Symbol wrote on 2010-12-22 12:00:

Wow, and I thought 1.4.1 would come out after the january sprint!

A christmas present :->

What would be the focus of the january sprint then?

Armin Rigo wrote on 2010-12-22 12:09:

There are still a number of branches that have not been merged into trunk yet: at least fast-forward (Python 2.7), jit-unroll-loops (better JITting of arithmetic and short loops), arm-backend (JIT support on ARM) and jitypes2 (turn ctypes calls into real assembler-level calls with the JIT). There is also the stackless+JIT integration pending. Finally the sprint will also be a place to try out and run some applications. So it's not like we are out of work :-)

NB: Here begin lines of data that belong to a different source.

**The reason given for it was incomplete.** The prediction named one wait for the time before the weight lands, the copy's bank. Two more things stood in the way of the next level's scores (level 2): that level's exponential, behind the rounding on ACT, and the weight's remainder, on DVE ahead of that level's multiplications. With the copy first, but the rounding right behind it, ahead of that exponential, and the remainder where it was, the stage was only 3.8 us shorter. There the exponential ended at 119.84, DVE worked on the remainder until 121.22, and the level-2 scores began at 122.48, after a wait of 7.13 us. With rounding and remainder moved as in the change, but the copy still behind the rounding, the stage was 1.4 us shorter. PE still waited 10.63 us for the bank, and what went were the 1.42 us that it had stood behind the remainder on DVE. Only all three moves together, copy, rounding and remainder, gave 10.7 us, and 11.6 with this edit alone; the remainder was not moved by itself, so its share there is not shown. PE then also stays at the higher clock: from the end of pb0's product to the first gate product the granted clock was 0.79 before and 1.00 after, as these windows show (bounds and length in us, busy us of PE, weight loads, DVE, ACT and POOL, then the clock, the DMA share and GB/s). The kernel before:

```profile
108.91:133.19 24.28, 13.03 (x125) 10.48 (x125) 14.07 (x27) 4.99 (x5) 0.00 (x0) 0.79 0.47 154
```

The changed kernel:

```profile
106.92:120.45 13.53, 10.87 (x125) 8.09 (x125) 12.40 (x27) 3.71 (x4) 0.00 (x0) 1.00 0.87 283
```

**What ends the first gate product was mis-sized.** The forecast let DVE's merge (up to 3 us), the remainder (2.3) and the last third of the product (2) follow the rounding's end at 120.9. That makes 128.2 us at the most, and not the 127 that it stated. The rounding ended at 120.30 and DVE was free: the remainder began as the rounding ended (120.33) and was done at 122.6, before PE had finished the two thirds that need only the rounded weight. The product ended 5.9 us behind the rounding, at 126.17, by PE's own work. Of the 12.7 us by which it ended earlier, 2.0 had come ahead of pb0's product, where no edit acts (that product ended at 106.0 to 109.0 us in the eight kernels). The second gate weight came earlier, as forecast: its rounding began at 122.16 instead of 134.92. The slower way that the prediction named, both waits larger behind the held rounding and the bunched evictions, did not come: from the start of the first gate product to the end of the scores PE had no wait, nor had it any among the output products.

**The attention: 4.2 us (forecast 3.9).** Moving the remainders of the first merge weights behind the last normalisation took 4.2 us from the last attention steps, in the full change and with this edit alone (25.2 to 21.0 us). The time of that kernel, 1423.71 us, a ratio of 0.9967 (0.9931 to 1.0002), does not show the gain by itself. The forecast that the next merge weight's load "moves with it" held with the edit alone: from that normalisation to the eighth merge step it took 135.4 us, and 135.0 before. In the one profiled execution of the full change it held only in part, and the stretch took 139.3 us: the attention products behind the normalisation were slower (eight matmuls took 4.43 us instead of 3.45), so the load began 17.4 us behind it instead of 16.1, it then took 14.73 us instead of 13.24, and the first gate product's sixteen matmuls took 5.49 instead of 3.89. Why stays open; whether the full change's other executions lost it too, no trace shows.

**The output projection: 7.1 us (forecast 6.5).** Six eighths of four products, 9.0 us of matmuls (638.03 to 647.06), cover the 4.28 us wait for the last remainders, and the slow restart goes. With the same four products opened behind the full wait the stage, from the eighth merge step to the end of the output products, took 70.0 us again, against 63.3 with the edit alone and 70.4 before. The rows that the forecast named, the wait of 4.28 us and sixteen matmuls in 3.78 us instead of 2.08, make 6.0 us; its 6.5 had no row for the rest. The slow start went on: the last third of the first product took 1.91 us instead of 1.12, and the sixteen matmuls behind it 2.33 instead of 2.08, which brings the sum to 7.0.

Unknown wrote on 2010-12-22 13:10:

I'm interested in the performance improvement in hashlib.sha. I haven't seen that one before on . Could you give me more details?



Armin Rigo wrote on 2010-12-22 13:59:

Actually, hashlib.sha was not the same as sha.sha: the former used to be a ctypes call to the OpenSSL lib, whereas the latter uses our built-in sha implementation. So hashlib.sha was faster in theory, but killed by the overhead of using ctypes. Now, at least in a default version of pypy, the hashlib.md5 and .sha are redirected to the built-in md5.md5 and sha.sha.

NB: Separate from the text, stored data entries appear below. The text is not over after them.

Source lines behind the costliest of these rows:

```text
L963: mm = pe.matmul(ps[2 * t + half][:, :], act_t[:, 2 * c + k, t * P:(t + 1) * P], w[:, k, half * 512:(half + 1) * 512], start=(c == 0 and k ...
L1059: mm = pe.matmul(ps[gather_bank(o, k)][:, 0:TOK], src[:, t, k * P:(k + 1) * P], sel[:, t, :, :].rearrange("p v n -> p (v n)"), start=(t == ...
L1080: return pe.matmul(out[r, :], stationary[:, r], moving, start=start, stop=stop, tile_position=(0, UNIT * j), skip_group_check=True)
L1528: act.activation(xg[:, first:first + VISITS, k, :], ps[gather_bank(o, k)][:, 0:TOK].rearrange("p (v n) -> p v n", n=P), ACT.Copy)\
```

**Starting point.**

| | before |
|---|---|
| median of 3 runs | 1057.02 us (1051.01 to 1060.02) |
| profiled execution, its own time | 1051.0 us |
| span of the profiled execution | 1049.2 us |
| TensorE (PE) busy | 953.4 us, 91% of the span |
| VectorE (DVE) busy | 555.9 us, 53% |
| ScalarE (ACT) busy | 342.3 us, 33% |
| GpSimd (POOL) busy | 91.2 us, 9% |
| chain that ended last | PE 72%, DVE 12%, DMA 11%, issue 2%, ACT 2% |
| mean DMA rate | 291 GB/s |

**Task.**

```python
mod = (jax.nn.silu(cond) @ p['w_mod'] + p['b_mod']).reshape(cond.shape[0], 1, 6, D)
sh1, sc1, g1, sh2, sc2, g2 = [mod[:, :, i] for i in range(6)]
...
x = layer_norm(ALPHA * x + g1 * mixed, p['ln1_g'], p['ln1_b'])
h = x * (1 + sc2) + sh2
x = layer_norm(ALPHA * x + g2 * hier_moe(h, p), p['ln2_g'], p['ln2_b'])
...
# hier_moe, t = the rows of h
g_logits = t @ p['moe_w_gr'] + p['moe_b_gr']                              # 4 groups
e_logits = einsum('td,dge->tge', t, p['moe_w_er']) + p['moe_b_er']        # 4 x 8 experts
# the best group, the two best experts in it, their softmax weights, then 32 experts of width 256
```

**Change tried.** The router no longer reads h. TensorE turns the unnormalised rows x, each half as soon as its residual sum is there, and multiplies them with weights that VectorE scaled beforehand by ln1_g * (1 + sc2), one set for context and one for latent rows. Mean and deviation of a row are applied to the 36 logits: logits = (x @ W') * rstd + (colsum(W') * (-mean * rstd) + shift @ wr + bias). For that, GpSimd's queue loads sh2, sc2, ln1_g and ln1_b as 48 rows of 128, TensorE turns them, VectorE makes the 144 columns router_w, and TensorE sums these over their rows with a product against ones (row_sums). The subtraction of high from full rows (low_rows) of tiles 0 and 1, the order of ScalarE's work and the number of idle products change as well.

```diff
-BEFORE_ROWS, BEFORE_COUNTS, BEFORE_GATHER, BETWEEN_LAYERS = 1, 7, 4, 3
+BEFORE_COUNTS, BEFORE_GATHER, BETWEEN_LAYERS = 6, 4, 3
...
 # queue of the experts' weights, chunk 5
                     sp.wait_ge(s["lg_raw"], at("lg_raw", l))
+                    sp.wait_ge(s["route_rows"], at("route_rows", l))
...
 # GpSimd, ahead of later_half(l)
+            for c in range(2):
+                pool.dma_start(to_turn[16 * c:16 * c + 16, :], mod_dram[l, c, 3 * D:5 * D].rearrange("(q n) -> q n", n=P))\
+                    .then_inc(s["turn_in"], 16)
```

Another issue was that with the built-in md5.md5 and sha.sha, on 64-bit, there was a 1.5x speed impact due to the C compiler not recognizing an expression that was meant to be a 32-bit integer rotation.

I guess that don't show this because they use directly md5.md5 or sha.sha, and are on 32-bit.

Martijn Faassen wrote on 2010-12-22 14:14:

Thanks for PyPy 1.4.1. I reported two issues concerning buildout with PyPy 1.4, and they all got fixed!

So PyPy 1.4.1 is now compatible with buildout, which is really convenient as it makes it easy for me to test other projects.

shadinger wrote on 2010-12-28 16:00:

I compiled 1.4.1 on Win32 using Visual C++ 2010.

Do you want to add it to the download page?

To whom shall I send it?

Happy new year.

Andrei wrote on 2011-01-28 20:08:


sorry, I'm a bit new here - is it possible that PyPy makes Python run in a browser? Somehow "translating" all the Python into Javascript?

I'm wondering because I saw you run, for example, CLI, so perhaps PyPy may somehow enable Python in a browser?

Armin Rigo wrote on 2011-01-29 10:23:

Andrei: not directly. We played at some point with translating RPython code to Javascript, but it didn't give enough benefits (because it's not full Python that we can translate, just "RPython"). The alternative would be to translate the whole PyPy interpreter to Javascript, but that would give a result that is both huge (in term of download size) and horribly slow (100x slower than Javascript maybe).

PyPy migrates to Mercurial

The assiduous readers of this blog surely remember that during the last Düsseldorf sprint in October, we started the process for migrating our main development repository from Subversion to Mercurial. Today, after more than two months, the process has finally been completed :-).

The new official PyPy repository is hosted on BitBucket.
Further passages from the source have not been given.